Cuando una nómina queda abierta al cierre, la clave no es si ya ha pasado por banco, sino quién tiene el derecho de cobro en ese momento. La duda entre remuneraciones pendientes de pago, activo o pasivo, se resuelve mirando el fondo económico de la operación: deuda con el personal, anticipo entregado o ajuste ya devengado pero todavía sin liquidar. En esta guía explico cómo la clasificaría en el balance, cómo la asiento y qué cambia en fiscalidad para una empresa en España.
Claves para identificar si una remuneración pendiente forma parte del activo o del pasivo
- La regla general es clara: si la empresa debe dinero al trabajador, la partida va al pasivo corriente.
- La cuenta 465 recoge salarios devengados y no pagados; la 460 se usa cuando hay anticipos a favor del empleado y, por tanto, aparece un activo corriente.
- El neto pendiente de pago no es el bruto de la nómina: primero hay que separar IRPF, Seguridad Social y salario bruto.
- Fiscalmente, el gasto de personal se imputa por devengo, no por pago, si está correctamente contabilizado.

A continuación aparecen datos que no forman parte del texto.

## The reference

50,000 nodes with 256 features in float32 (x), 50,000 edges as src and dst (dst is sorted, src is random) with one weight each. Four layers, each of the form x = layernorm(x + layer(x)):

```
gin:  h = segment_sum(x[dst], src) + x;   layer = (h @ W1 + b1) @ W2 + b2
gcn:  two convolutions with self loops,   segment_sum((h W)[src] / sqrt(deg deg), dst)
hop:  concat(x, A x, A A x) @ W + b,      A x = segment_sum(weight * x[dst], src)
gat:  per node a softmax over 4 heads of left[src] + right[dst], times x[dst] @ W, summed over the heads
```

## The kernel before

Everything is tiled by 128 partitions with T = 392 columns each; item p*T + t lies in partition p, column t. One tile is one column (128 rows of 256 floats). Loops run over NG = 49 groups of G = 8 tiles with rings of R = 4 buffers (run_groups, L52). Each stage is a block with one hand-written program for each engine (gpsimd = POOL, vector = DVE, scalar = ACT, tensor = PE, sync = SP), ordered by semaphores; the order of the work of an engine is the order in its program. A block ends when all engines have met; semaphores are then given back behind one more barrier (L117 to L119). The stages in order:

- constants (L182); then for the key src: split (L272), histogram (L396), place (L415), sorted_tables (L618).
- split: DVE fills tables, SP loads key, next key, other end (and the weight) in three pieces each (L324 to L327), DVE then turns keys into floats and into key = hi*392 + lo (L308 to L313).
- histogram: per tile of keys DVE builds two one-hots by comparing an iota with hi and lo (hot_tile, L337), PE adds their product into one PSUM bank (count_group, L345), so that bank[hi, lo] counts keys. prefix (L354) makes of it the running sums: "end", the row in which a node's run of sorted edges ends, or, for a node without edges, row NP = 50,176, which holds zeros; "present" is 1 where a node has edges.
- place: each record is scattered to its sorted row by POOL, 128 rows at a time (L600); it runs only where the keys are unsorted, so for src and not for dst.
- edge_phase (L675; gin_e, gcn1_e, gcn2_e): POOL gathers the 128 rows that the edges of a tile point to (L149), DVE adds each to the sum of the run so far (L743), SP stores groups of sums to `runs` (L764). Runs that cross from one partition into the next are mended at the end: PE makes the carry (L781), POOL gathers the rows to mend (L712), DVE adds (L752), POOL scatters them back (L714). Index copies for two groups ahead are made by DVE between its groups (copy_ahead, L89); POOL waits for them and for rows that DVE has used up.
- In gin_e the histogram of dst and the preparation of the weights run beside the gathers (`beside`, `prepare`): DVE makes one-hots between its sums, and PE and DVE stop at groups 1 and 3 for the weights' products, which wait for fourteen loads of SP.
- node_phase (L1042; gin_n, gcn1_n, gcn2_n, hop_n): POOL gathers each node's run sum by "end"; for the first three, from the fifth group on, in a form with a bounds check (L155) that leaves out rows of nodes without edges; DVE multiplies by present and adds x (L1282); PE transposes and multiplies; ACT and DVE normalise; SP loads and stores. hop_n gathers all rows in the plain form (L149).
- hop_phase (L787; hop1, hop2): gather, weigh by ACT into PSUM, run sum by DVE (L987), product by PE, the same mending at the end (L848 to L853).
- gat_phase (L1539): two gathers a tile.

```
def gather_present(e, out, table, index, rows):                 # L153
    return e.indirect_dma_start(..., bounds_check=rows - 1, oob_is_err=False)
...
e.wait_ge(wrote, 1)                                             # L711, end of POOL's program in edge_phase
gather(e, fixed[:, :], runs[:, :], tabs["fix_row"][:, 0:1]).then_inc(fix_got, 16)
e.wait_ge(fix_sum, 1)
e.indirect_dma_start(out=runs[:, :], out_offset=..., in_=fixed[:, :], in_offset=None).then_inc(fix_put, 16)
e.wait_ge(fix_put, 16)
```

- El error más caro suele ser confundir un anticipo con una deuda salarial o dejar sin registrar bonus, horas extra o vacaciones devengadas.

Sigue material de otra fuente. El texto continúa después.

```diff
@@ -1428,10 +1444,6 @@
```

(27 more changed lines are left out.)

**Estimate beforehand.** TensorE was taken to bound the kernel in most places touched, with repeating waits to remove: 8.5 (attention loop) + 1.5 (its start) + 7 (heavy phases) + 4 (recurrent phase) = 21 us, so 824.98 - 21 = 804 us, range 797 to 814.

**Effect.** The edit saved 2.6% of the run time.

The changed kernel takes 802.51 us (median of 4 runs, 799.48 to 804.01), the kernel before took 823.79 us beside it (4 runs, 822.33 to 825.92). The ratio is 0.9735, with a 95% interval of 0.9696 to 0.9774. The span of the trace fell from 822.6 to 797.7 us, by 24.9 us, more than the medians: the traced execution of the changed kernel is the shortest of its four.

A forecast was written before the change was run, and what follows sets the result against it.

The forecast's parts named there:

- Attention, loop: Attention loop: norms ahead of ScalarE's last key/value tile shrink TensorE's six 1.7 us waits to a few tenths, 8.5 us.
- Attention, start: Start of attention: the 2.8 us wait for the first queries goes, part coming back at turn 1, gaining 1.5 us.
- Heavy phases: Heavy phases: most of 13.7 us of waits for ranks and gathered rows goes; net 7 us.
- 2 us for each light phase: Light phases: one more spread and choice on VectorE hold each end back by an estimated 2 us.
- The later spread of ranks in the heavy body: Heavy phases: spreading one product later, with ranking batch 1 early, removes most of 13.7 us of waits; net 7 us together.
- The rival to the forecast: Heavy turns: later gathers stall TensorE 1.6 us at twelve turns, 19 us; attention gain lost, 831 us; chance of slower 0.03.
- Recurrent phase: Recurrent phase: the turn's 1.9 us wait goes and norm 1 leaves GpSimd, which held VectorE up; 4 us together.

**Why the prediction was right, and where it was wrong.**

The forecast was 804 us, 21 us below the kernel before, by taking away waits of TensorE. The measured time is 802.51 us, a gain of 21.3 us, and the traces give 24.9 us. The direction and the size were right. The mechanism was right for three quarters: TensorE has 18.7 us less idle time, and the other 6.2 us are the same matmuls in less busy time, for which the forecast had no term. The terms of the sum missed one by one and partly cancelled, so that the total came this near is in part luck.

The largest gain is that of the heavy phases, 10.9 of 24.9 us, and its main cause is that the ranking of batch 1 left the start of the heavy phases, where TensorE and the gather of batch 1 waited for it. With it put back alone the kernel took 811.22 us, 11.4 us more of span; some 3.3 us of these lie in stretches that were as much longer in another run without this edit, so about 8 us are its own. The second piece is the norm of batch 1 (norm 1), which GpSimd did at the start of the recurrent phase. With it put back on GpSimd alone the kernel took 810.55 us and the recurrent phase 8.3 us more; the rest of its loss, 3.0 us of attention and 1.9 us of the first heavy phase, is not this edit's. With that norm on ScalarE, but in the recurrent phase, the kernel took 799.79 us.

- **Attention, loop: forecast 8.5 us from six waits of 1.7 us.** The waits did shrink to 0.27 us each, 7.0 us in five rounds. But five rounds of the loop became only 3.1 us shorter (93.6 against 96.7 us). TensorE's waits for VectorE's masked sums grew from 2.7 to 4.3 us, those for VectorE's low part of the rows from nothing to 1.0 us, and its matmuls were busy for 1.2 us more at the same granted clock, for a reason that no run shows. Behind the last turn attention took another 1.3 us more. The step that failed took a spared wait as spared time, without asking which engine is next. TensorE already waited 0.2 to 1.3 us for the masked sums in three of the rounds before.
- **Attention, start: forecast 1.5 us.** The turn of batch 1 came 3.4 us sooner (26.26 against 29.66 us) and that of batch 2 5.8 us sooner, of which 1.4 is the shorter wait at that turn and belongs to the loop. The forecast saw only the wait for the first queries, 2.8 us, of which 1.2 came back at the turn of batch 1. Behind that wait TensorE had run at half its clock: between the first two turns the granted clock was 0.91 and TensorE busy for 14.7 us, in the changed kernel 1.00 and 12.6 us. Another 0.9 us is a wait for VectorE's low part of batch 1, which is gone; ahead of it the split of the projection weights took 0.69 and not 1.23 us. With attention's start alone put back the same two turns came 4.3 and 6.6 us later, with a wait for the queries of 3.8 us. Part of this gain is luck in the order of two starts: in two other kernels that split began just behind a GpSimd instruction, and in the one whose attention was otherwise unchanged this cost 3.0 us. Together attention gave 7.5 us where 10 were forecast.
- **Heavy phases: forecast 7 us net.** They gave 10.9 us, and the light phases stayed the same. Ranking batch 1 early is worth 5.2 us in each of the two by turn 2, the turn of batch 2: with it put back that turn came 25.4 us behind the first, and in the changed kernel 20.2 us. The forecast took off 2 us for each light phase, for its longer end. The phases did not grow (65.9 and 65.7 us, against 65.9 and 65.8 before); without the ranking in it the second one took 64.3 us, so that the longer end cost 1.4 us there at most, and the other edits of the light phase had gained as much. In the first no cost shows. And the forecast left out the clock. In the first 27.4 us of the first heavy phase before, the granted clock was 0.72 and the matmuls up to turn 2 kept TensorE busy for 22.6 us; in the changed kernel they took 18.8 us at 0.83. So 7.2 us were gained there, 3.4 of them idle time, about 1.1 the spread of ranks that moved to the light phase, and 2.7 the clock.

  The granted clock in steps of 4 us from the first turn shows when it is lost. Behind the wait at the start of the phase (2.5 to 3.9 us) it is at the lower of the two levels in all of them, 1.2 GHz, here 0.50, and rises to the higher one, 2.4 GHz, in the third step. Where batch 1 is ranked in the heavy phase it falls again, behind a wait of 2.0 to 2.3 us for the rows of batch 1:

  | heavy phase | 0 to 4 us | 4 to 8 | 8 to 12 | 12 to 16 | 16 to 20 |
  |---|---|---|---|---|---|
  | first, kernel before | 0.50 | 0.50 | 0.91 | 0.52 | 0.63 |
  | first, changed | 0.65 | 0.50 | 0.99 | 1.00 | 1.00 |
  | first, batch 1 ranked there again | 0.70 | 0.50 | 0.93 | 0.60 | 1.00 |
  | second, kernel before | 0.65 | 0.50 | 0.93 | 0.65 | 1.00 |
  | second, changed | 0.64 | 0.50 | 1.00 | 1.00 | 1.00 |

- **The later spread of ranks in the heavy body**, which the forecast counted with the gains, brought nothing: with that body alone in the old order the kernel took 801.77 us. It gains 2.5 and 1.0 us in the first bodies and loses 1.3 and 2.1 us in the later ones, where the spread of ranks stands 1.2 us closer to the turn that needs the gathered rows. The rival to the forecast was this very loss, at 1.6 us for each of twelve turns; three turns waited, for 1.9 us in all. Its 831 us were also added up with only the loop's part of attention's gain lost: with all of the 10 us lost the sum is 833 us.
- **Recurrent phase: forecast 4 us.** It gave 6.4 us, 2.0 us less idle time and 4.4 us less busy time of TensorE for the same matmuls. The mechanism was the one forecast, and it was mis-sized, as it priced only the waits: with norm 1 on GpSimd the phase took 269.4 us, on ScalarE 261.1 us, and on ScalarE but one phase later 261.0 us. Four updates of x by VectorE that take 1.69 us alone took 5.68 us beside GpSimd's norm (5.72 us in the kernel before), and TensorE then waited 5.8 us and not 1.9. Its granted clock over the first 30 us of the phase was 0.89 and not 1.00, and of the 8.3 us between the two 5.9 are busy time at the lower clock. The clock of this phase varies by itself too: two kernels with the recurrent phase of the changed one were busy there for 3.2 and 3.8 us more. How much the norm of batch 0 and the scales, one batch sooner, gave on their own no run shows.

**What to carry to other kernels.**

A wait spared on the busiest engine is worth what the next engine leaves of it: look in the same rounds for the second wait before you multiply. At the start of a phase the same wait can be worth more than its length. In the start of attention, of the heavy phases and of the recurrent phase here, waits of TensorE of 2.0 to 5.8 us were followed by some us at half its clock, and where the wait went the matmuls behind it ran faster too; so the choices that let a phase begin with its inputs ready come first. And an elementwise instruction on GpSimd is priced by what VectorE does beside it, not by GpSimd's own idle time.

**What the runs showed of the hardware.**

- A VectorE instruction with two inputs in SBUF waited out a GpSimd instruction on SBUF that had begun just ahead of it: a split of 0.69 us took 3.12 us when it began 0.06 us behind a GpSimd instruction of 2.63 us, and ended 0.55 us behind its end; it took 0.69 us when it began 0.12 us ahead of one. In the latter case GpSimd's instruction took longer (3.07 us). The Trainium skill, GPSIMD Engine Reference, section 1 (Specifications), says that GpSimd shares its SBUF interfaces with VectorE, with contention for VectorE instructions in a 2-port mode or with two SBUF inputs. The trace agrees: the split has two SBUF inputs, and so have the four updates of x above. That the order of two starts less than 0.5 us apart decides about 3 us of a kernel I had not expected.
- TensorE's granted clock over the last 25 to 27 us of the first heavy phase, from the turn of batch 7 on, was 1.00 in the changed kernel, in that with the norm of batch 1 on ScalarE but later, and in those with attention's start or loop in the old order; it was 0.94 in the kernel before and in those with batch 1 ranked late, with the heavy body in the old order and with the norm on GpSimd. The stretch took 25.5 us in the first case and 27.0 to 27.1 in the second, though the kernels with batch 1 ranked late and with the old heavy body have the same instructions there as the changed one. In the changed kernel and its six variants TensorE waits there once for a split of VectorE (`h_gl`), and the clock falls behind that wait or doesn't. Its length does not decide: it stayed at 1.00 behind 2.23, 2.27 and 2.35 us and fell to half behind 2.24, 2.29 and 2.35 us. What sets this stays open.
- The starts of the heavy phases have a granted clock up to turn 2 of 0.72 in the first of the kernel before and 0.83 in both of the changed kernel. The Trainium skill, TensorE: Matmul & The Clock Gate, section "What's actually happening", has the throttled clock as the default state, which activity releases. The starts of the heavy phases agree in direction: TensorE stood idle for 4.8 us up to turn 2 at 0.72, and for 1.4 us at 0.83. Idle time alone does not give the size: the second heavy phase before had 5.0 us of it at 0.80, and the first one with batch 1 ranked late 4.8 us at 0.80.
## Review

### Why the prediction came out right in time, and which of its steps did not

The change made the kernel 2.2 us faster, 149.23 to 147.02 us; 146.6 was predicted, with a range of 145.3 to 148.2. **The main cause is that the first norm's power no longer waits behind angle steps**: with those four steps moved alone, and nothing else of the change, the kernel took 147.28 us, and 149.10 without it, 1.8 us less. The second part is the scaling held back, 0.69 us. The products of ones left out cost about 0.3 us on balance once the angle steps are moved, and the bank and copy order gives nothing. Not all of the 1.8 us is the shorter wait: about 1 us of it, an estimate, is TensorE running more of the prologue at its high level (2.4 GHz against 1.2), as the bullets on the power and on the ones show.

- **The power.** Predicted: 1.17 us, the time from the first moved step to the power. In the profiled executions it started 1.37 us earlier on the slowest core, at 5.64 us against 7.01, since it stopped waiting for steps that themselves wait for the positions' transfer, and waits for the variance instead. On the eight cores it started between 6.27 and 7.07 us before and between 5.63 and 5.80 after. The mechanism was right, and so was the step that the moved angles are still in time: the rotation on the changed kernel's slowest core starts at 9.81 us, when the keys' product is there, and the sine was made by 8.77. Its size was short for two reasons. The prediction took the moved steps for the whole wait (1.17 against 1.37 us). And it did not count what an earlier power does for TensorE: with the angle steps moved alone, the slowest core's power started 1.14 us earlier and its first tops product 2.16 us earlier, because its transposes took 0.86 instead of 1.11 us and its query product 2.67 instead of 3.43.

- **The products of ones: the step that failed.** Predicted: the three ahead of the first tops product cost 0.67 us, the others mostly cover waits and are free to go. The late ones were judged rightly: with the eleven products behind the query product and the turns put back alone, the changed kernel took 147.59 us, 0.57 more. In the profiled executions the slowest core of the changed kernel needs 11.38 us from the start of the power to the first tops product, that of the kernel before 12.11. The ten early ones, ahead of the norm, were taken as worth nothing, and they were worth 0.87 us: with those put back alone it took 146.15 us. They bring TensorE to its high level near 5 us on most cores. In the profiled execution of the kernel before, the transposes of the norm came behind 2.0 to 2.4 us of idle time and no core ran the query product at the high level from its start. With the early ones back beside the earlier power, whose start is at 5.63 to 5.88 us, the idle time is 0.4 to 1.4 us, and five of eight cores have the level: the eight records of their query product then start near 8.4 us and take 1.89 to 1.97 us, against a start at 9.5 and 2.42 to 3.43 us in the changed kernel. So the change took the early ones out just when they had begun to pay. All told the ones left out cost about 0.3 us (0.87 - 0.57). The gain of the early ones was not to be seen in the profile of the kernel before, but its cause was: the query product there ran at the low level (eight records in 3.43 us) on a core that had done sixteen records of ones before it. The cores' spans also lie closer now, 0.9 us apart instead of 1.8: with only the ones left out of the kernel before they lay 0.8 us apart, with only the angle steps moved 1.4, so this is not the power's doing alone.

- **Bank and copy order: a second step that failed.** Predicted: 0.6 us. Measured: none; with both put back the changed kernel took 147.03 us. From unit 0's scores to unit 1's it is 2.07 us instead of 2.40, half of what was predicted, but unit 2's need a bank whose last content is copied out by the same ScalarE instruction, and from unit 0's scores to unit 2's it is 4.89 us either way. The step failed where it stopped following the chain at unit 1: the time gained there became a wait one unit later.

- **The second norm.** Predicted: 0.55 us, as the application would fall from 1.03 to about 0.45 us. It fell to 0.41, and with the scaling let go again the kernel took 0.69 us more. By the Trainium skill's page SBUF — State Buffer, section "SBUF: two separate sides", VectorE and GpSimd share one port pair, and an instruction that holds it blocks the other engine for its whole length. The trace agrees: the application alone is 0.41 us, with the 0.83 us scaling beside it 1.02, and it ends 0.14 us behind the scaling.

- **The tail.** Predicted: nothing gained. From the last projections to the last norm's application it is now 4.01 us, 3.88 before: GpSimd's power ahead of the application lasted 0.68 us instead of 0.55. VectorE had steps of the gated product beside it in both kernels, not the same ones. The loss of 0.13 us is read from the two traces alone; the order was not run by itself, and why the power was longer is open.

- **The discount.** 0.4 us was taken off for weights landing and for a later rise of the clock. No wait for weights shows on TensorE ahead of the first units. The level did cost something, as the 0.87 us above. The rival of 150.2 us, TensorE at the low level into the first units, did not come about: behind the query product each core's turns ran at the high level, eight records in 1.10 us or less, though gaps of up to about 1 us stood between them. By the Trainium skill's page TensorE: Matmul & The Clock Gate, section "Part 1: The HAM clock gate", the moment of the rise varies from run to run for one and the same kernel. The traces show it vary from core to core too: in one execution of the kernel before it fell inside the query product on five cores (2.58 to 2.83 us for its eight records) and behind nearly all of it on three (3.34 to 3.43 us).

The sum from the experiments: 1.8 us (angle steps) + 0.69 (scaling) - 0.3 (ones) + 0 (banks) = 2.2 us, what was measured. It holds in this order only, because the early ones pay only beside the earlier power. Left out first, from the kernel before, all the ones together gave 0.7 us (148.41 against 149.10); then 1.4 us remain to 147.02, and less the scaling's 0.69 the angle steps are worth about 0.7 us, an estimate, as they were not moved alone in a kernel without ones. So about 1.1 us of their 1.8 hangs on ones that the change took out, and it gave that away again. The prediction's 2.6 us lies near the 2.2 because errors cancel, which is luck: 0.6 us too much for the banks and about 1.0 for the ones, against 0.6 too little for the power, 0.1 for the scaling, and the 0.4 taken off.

Cómo se clasifica en el balance y qué cuenta toca usar
Yo empiezo por una regla simple: si la empresa debe pagar al trabajador, estoy ante un pasivo; si el trabajador ya recibió dinero antes de devengarlo, aparece un activo. En el Plan General de Contabilidad español, la cuenta 465 figura en el pasivo corriente, mientras que la 460 se presenta en el activo corriente. Esa diferencia parece obvia, pero en nóminas pequeñas y cierres rápidos se confunde con facilidad.| Situación | Cuenta habitual | Balance | Lectura práctica |
|---|---|---|---|
| Salario devengado y no pagado | 465 | Pasivo corriente | La empresa debe el importe al trabajador |
| Anticipo de nómina | 460 | Activo corriente | La empresa tiene un derecho de compensación |
| Bonus ya devengado, aún sin liquidar | 465 | Pasivo corriente | La obligación existe aunque el importe se estime |
| Préstamo al empleado no ligado a salario | 544 o 254 | Activo financiero | No es una remuneración pendiente de pago |
La clave está en quién es acreedor y quién es deudor. En cuanto inviertes esa relación, la clasificación se rompe y el balance deja de reflejar la realidad. Si además trabajas con sistemas de aportación definida, la 466 también aparece en pasivo corriente, pero no conviene mezclarla con la nómina ordinaria. Con esto claro, merece la pena bajar al detalle de los casos que más suelen confundirse.
Cuándo un saldo deja de ser deuda salarial y pasa a ser un activo
Donde más errores veo es en confundir un adelanto con una deuda salarial. Un anticipo de nómina no es un gasto pendiente: es dinero que la empresa ya entregó y que después compensará con salarios devengados. Por eso la 460 vive en el activo corriente y desaparece cuando se descuenta en la nómina siguiente.
- Anticipo de sueldo: 460 hasta que se compensa con la nómina.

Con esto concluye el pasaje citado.